In a move that stunned even many congressional Republicans, the Justice Department had also asked the court to invalidate key planks of the ACA. Those provisions include consumer protections such as the prohibition barring insurers from denying coverage to people with pre-existing conditions.
Democrats seized on the request in the November election campaign to portray Republicans as threatening the health coverage of an estimated 52 million Americans with pre-existing health conditions.

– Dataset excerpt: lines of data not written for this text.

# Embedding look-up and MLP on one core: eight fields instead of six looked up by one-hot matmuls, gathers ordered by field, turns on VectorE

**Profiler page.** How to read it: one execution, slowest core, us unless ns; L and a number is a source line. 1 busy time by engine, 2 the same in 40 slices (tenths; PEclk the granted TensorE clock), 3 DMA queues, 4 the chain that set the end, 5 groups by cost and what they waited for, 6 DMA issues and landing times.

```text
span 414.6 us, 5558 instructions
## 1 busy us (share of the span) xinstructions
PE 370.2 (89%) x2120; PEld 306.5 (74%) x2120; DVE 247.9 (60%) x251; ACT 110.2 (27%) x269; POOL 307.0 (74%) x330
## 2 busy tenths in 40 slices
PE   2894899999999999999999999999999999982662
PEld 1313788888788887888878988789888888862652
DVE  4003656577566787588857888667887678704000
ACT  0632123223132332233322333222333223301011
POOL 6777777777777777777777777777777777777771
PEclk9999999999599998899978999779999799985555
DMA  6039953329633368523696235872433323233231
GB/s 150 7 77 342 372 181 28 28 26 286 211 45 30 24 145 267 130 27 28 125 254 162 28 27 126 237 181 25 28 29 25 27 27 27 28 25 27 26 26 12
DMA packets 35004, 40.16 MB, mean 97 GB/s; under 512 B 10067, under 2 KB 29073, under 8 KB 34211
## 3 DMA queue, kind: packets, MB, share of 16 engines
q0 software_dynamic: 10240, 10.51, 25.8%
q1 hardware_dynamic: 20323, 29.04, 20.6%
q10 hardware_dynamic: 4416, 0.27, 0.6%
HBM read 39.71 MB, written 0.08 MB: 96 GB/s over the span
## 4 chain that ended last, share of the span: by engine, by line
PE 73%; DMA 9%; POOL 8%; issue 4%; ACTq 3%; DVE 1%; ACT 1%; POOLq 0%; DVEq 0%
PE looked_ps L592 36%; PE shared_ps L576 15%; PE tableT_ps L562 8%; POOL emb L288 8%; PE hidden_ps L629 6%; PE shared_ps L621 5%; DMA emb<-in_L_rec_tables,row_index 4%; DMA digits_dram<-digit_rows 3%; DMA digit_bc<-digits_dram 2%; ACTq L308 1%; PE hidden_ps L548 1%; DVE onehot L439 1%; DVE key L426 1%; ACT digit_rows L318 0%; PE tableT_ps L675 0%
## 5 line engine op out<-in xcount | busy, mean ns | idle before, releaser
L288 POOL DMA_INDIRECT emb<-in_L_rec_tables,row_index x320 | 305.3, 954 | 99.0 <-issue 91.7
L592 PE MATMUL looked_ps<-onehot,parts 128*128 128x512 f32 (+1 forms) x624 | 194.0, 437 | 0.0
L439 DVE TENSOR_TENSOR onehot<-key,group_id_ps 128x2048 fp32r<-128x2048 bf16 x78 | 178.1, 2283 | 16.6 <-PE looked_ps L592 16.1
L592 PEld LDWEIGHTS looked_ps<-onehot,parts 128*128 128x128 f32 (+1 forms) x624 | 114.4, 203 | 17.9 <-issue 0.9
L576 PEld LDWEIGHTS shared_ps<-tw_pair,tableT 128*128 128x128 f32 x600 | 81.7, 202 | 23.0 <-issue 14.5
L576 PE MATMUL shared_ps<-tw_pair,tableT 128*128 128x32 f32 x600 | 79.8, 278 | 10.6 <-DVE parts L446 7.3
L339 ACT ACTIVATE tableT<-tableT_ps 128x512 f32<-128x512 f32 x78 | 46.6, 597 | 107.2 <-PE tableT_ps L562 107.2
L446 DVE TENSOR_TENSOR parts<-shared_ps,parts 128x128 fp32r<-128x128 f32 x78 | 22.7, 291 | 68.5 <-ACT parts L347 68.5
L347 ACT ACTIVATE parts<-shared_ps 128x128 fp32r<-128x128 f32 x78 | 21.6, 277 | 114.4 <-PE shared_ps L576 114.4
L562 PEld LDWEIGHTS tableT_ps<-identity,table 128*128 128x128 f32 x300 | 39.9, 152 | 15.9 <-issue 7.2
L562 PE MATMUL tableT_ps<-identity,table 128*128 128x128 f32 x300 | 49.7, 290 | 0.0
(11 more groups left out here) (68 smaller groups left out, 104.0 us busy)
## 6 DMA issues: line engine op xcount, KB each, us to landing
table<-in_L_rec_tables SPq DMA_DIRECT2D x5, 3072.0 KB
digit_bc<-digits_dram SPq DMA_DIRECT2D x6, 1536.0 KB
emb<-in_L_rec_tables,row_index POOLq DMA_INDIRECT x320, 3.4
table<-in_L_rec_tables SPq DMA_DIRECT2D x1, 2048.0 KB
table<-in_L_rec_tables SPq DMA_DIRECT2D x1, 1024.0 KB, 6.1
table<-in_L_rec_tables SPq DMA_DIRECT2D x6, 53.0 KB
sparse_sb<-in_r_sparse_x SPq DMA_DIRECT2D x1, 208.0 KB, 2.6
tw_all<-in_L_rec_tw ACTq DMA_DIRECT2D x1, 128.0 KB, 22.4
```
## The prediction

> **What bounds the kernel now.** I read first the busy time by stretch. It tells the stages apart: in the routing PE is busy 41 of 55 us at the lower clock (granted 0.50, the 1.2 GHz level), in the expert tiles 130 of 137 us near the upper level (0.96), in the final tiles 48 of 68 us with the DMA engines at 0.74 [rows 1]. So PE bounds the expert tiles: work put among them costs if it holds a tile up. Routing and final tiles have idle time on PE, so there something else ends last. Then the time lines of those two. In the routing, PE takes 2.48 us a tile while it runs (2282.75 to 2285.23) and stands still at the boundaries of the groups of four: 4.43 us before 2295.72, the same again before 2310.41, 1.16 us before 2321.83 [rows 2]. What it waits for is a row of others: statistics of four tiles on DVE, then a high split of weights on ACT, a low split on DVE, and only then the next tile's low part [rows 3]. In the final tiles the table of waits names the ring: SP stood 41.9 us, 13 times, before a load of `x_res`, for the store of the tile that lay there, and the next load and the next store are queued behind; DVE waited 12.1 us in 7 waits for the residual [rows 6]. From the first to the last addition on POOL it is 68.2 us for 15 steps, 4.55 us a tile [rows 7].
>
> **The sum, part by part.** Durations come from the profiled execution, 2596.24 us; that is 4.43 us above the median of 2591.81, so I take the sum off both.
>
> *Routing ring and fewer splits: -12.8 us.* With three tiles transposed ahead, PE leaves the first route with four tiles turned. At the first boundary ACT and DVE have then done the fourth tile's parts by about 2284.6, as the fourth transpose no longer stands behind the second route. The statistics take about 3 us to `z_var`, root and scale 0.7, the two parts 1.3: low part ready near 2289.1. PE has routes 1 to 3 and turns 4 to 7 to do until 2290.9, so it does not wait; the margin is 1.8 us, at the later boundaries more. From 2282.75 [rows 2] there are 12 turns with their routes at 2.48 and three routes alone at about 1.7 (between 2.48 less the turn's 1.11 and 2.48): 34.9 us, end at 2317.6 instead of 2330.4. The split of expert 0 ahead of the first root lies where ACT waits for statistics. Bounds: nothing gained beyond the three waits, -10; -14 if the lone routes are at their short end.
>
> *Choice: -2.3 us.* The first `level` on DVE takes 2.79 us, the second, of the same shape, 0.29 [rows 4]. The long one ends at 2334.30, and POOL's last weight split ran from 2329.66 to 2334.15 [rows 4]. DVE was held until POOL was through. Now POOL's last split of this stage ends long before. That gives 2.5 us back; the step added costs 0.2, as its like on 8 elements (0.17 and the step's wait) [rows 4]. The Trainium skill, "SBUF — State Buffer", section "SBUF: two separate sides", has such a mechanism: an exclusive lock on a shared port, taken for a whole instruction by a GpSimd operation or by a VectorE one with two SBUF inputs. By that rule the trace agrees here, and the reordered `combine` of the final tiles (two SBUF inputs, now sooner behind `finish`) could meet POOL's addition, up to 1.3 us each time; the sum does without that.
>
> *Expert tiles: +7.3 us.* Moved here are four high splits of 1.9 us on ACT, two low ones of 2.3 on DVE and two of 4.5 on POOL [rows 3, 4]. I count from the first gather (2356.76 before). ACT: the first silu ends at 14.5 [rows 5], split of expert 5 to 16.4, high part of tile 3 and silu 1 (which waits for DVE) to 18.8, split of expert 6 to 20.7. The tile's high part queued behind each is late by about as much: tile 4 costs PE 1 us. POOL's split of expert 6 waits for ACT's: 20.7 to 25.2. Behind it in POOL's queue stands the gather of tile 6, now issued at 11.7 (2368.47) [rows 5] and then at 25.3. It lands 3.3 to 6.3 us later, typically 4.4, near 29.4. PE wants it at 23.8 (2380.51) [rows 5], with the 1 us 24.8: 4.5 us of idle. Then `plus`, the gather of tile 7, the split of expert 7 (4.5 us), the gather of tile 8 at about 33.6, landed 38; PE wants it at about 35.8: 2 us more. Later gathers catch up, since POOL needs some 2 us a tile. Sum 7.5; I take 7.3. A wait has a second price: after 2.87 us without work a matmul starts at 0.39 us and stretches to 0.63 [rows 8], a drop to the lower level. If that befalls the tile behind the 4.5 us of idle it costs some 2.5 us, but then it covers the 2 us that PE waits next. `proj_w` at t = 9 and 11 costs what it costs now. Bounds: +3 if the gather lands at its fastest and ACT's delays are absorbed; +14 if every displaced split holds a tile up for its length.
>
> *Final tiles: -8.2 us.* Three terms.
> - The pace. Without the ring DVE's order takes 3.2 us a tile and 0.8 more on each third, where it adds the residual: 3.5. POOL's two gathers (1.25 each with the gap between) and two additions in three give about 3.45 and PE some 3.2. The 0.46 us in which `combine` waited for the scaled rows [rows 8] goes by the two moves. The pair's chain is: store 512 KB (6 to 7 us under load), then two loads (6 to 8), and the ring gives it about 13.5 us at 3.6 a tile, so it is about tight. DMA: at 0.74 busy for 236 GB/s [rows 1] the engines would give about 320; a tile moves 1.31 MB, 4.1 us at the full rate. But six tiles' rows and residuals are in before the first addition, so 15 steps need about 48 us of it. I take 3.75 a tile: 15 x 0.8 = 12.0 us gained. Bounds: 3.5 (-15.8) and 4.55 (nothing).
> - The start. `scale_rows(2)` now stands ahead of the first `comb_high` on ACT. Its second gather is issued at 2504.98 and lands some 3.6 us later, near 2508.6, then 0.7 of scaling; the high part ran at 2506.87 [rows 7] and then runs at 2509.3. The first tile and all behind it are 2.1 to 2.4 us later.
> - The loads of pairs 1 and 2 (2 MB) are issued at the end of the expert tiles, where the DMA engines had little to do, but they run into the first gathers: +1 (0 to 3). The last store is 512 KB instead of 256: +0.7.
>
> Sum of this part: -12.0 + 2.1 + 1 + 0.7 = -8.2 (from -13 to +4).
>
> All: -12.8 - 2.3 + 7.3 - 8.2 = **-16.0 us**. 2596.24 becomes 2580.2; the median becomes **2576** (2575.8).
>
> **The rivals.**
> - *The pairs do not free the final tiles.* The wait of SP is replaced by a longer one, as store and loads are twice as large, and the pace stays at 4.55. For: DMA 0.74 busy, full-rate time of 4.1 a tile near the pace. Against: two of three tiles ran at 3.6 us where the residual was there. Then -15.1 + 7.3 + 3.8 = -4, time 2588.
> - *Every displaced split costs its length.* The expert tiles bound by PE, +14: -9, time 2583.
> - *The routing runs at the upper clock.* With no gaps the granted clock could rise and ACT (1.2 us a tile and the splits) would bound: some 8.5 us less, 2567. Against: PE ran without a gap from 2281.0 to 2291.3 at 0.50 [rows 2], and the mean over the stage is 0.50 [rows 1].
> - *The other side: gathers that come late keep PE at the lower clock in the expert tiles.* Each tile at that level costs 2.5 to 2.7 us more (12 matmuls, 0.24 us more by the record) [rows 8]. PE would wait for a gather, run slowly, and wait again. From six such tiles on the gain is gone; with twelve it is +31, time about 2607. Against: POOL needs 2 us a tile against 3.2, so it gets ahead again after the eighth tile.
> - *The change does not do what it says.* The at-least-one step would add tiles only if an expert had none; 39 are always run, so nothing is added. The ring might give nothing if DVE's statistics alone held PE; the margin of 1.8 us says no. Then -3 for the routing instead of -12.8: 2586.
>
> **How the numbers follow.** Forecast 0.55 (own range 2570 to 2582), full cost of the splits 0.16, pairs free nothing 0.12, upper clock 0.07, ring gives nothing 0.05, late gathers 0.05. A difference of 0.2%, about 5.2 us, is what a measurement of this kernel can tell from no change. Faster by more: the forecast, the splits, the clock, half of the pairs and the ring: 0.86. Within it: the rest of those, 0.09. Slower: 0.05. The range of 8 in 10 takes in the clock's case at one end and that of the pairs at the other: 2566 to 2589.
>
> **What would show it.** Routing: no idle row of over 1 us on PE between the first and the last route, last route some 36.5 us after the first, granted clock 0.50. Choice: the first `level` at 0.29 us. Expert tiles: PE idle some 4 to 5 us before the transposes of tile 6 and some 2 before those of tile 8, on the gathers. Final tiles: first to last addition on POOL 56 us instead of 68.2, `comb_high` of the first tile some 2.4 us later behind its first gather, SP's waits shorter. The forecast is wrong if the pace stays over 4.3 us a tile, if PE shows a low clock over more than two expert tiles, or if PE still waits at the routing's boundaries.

Some congressional Republicans have introduced legislation and a House resolution aimed at preserving some pre-existing-coverage protections.
Democrats are worried about the case winding up before the Supreme Court, and many have vowed to pursue legislation next year enshrining the law’s protections for people with pre-existing conditions.
“Now with Judge Brett Kavanaugh on the Supreme Court, we have a justice who supports the president’s efforts to undermine the law he’s supposed to implement and protect,” said Margarida Jorge, executive director of Health Care for America Now, an advocacy group that backs the ACA.
Judge O’Connor had to weigh whether the Republican states had proper legal standing to even challenge the law and whether a penalty-free insurance mandate is unconstitutional-and if so, what parts of the law should be struck down.
“The individual mandate is so interwoven with the ACA’s regulations that they cannot be separated. None of them can stand,” the judge wrote in a 55-page opinion.
An ideological cross section of legal experts questioned whether the ruling would stand up on appeal, especially given that Congress’s action in 2017 left most of the law in place.
The ruling also strikes at the ACA markets’ newfound stability-heading into 2019, premiums haven’t been spiking sharply, as in past years, and insurers were expanding their footprints, after previous withdrawals.
Because insurers have already signed on the dotted line to offer plans next year and locked in their rates, they likely can’t make changes until 2020. But as the case moves forward through higher courts, insurers will need to be weighing their offerings for 2020-first filings are due in some states in late spring.
“If this awful ruling is upheld in the higher courts, it will be a disaster for tens of millions of American families, especially for people with pre-existing conditions,” said Sen. Chuck Schumer (D., NY).